Segmentation fault

Question

Segmentation fault

skirpichenko opened this issue 9 years ago · comments

Hello,

Thank you for your excellent method, software and description.

I faced a problem trying to employ the libffm in my ML task. I am getting segmentation fault when using it with cross-validation option. Here are my setup and data:
Ubuntu 13.10
~/libffm$ ./ffm-train -k 5 -t 30 -r 0.03 -v 2 data.txt
fold logloss
0 0.1080
Segmentation fault (core dumped)

The data.txt can be downloaded here https://drive.google.com/open?id=0B9HyQ7ZccW4-VFE0VWtxUHF2R3c

The problem arises only when working with big data files like that. If you cut it to 100K lines (it is around 250K lines) everything get OK.

Regards,
Sergey

Sergey commented 8 years ago

Thanks!

ycjuan · Answer 1 · Thu Jul 16 2015 01:01:02 GMT+0800 (China Standard Time)

Thanks for reporting the issue. Will fix the bug soon.

maybeluo · Answer 2 · Mon Mar 14 2016 14:54:25 GMT+0800 (China Standard Time)

I met the same question too. The input file was generated by "svm-scale" of libsvm (thus I believe the format is correct). The input file has 30k lines, 6k columns at most.

The OS I used was Debian wheezy with g++ 4.7

Thanks.

ycjuan · Answer 3 · Mon Mar 14 2016 23:18:24 GMT+0800 (China Standard Time)

Thanks for the bug report! I have fixed it. Also sorry for the delay, I forgot this issue actually..

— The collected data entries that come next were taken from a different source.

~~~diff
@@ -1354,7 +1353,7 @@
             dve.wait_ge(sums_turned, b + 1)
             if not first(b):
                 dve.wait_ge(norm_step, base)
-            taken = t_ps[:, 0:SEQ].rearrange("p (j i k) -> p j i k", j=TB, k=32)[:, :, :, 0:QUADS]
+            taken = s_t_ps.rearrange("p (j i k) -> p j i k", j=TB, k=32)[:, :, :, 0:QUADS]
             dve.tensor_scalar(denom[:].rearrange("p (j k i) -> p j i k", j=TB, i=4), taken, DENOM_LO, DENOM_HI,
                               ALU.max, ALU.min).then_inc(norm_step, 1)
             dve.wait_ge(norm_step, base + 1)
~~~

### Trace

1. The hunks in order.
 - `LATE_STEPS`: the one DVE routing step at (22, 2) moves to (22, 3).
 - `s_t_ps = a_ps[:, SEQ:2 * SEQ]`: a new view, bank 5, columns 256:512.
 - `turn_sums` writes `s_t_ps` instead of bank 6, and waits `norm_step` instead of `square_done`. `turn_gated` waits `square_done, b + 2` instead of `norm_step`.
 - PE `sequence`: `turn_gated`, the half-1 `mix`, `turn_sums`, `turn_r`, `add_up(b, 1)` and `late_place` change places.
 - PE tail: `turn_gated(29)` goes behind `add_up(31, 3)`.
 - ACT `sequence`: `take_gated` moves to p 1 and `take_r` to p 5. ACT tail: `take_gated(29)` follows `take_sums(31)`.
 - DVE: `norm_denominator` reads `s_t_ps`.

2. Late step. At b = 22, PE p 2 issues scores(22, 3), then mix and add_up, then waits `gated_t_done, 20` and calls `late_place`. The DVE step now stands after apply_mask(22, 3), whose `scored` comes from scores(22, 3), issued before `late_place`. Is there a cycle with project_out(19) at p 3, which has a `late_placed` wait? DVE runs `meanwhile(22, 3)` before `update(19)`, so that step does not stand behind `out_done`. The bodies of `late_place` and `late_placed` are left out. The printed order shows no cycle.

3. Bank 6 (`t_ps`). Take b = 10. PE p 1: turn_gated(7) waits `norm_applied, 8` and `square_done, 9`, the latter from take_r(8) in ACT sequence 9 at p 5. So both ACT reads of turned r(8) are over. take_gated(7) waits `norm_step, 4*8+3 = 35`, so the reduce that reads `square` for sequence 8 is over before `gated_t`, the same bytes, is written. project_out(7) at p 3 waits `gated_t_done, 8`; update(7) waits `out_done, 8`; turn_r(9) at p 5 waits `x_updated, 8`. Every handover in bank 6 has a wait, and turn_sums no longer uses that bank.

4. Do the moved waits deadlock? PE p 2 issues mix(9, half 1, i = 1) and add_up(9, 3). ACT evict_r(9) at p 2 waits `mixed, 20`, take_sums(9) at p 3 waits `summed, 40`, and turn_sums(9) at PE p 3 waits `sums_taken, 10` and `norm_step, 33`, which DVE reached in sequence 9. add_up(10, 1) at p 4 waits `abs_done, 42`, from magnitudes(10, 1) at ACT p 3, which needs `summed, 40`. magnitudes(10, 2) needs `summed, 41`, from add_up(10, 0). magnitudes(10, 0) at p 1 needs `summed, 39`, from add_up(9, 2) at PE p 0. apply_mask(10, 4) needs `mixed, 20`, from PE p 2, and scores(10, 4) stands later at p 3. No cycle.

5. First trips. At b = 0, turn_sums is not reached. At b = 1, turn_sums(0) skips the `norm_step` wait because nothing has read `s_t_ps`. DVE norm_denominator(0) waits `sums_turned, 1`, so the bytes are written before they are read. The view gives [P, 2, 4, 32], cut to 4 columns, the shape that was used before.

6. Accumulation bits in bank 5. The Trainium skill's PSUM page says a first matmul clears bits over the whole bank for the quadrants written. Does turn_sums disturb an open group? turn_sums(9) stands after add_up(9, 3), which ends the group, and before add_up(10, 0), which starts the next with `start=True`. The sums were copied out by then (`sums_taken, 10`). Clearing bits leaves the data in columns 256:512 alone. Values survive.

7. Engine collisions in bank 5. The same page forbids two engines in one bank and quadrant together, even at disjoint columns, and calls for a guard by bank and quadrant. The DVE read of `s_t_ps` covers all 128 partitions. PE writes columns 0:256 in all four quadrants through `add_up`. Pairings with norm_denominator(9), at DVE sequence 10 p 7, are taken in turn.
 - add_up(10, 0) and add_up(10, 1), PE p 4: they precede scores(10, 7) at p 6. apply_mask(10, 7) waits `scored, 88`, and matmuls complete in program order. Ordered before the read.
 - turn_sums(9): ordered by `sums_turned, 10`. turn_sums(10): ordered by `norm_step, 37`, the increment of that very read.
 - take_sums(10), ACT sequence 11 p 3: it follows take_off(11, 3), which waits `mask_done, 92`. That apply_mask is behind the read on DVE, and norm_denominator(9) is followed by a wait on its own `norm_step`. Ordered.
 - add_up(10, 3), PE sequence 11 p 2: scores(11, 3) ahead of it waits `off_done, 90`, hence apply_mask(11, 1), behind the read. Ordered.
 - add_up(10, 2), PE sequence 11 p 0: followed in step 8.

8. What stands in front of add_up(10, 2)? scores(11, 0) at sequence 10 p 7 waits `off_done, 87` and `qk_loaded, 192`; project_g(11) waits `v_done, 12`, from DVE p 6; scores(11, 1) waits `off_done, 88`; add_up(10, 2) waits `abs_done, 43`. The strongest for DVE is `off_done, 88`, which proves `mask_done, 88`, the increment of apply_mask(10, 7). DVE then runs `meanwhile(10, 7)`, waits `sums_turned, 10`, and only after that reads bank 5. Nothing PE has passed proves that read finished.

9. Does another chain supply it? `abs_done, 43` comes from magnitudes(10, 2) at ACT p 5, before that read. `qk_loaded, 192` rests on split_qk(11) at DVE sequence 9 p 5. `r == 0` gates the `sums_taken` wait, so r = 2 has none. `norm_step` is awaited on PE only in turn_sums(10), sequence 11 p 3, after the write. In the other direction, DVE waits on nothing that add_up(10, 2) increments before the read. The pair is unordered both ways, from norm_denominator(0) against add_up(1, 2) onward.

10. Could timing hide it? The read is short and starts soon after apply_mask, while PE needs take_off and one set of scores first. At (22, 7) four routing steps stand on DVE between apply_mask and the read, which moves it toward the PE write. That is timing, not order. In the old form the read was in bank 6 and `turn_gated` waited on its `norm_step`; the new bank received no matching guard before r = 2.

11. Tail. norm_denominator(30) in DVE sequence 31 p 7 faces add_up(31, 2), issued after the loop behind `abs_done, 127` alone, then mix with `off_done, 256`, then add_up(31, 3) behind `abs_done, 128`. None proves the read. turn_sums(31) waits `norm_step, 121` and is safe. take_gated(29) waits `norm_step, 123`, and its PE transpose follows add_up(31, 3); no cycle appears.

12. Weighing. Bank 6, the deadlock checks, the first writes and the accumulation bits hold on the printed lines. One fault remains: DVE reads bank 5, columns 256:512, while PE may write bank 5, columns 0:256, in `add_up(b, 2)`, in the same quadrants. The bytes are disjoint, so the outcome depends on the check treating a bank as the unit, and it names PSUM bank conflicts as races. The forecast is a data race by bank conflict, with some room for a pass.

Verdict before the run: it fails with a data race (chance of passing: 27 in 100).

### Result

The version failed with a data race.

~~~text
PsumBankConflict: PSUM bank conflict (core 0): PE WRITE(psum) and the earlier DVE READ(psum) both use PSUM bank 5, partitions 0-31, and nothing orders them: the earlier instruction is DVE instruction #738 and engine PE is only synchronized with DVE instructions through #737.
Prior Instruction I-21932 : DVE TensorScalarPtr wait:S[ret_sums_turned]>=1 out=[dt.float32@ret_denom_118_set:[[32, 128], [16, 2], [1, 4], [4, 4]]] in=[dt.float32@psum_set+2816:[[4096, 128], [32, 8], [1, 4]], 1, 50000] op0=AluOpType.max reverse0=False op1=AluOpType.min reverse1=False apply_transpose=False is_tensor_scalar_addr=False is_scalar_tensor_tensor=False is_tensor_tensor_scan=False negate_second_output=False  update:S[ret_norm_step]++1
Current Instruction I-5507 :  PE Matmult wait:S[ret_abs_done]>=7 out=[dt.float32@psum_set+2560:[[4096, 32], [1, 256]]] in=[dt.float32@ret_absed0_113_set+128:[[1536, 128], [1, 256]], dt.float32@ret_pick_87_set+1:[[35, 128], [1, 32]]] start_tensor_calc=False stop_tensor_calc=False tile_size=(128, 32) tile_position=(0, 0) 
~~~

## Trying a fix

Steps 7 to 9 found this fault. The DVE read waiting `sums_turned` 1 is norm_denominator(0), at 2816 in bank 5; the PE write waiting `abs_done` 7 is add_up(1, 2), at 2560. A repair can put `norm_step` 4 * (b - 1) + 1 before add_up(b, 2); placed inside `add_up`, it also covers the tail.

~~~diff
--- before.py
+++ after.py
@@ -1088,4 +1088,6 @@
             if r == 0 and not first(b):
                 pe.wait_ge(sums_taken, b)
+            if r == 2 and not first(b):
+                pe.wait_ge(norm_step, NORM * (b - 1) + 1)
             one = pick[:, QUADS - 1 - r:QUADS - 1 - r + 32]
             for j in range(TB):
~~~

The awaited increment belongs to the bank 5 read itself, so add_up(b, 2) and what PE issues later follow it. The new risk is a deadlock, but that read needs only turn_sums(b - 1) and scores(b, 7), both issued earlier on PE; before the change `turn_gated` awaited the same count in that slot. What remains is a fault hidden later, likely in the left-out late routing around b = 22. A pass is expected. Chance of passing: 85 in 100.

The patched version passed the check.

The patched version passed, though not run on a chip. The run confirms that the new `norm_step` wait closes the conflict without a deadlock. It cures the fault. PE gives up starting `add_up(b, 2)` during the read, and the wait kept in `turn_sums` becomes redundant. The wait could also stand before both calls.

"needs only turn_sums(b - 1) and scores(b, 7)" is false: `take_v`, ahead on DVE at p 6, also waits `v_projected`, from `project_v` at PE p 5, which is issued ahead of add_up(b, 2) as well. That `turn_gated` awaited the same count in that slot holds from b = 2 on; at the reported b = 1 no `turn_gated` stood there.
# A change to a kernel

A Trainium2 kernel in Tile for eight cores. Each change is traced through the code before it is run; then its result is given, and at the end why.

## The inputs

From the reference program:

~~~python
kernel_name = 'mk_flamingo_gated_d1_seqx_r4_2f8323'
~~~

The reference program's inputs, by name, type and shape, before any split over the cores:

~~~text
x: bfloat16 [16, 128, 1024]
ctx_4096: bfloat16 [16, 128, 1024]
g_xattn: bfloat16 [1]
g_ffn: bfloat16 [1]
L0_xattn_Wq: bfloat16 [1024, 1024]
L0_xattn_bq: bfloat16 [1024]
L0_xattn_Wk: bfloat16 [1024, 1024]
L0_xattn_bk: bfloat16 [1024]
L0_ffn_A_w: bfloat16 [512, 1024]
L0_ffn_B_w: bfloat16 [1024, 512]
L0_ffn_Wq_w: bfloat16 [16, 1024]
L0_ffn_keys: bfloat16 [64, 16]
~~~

Bishwarup Bhattacharjee · Answer 4 · Wed Mar 16 2016 06:55:09 GMT+0800 (China Standard Time)

Hi @guestwalk

I just downloaded your repository and tried to execute my file (svmlight format) through ffm-train - I get the same error. Could you please shed some light on how the issue can be negated?

Thanks,
Bishwarup

ycjuan · Answer 5 · Wed Mar 16 2016 08:14:42 GMT+0800 (China Standard Time)

Have you converted it to FFM format? If not please see README. Thanks.

Bishwarup Bhattacharjee · Answer 6 · Thu Mar 17 2016 00:58:55 GMT+0800 (China Standard Time)

Thanks for your reply @guestwalk . Following your suggestion I could address the issue I reported. However, now my tr_logloss and va_logloss comes out to be 'nan' for all the iterations. Could you please give me some idea of possible causes for that?

Thanks in advance,
Bishwarup

ycjuan · Answer 7 · Sat Mar 19 2016 05:04:59 GMT+0800 (China Standard Time)

It's hard to say. Indeed NAN sometimes happens in some data sets. (For example, NLP data sets) I think if you can mail me a tiny data set that can lead to NAN it would be easier to investigate. Thanks.